Soudain – il était presque cinq heures à Paris – il ressentit comme des distorsions dans l’air de l’appartement, il aurait décrit ça comme des courants d’air qui changeaient tellement rapidement qu’aucun souffle n’était perceptible. Il lui semblait percevoir des sons étouffés, tout bougeait sans que le calme de la nuit parisienne ne semble perturbé. De l’agitation dans une parfaite statique. Puis Grichka Smiakov apparut dans l’un des fauteuils. Il dormait, Serpoga eut du mal à le réveiller.

- Hé, qu’est-ce que vous faites là ?
- Ne bougez pas ! Serpoga braqua son arme vers Smiakov.
- Holà, pas de panique. Que voulez-vous ?
- Vous parler. Je vous préviens, un geste brusque et je vous descends, je suis sûr que ça ne vous plairait pas.
- OK, OK. Faites pas de connerie. Que voulez-vous ?
- Voilà. Je sais que vous voyagez dans le temps, ne me dites pas le contraire ! cria Serpoga, puis il se ravisa en pensant aux voisins. J’ai des preuves. Si vous voulez rester en vie vous allez m’obéir.
- Euh…
- Tout se passera bien. Je veux faire un voyage, c’est tout.
- C’est que… Bon, écoutez, c’est vrai, mais ceci est complètement maîtrisé. Si vous voyagez dans le temps vous allez forcément faire quelque chose qui va modifier l’ordre des choses, et peut-être conduire à des catastrophes. Il vaudrait mieux que vous ne le fassiez pas.

Serpoga réfléchit. Merde, ce type allait l’intimider avec ses considérations spatio-temporelles. Il allait devoir négocier, car il ne fallait pas tuer Grichka s’il voulait réaliser son rêve.

- Je te bute si tu refuses.

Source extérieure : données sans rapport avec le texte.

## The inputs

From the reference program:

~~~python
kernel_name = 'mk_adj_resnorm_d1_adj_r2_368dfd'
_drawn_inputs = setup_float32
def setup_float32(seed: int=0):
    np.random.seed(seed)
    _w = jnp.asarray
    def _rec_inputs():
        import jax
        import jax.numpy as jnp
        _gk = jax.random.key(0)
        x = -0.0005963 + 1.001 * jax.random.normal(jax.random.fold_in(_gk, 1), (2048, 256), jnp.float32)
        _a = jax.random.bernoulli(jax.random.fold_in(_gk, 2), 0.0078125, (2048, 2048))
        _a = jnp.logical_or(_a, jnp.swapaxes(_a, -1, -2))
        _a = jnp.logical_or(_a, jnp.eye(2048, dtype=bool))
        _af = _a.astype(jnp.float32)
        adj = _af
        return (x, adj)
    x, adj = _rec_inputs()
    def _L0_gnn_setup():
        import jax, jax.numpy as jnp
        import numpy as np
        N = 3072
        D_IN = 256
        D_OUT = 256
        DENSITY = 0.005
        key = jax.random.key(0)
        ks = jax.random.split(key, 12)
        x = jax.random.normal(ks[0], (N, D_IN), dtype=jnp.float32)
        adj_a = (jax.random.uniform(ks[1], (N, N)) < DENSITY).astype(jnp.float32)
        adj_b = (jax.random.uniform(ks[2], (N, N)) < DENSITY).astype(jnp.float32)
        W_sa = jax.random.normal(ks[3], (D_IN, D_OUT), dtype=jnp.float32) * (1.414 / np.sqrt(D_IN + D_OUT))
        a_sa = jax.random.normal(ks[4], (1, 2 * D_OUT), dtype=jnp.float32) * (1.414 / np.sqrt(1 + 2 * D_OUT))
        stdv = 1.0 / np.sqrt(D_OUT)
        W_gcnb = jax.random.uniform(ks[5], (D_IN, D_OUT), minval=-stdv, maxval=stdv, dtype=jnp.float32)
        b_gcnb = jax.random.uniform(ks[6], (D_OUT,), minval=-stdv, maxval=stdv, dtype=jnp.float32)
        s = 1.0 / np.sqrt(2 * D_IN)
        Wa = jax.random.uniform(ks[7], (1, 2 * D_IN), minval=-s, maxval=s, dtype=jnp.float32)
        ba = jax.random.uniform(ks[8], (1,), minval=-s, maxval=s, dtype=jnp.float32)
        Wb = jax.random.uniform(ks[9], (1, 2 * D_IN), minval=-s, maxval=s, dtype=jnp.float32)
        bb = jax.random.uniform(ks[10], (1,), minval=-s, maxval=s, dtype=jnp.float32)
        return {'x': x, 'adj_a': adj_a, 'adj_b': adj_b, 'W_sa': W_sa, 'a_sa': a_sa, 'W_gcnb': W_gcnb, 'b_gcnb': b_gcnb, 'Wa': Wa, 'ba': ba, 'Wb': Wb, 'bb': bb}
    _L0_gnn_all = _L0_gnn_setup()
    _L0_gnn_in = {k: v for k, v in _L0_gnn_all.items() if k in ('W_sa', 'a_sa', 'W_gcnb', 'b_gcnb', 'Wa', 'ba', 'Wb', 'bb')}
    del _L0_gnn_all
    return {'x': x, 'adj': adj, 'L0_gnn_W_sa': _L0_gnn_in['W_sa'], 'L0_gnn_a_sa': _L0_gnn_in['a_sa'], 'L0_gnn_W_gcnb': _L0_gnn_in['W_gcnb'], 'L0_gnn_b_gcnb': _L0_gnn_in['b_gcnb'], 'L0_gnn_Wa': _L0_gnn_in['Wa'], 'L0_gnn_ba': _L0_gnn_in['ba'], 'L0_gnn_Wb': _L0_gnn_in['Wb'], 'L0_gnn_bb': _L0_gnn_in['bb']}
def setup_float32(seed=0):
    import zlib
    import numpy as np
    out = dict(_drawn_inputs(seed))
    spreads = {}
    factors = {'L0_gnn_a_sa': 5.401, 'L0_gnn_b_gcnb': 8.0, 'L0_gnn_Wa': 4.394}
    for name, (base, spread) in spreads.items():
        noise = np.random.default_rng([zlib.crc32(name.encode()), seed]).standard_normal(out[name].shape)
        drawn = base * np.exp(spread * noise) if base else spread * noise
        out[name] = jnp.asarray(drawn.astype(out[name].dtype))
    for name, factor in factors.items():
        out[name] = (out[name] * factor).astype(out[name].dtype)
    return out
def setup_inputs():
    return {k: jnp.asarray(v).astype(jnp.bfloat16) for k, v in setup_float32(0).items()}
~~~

Alors tu voyages vraiment dans le temps ? Comment ?
- Ecoute, quoi qu’il arrive, ne tire pas. Si tu me tues, il… Il arrivera plein de choses horribles.
- J’en ai rien à foutre. Explique-moi comment ça marche.
- C’est vrai qu’on peut s’en foutre, mais laisse-moi t’expliquer.

Smiakov espérait qu’il n’avait pas en face de lui un terroriste complètement désintéressé du destin de l’Humanité. Il opta pour le dialogue. L’explication était le remède de toutes les colères.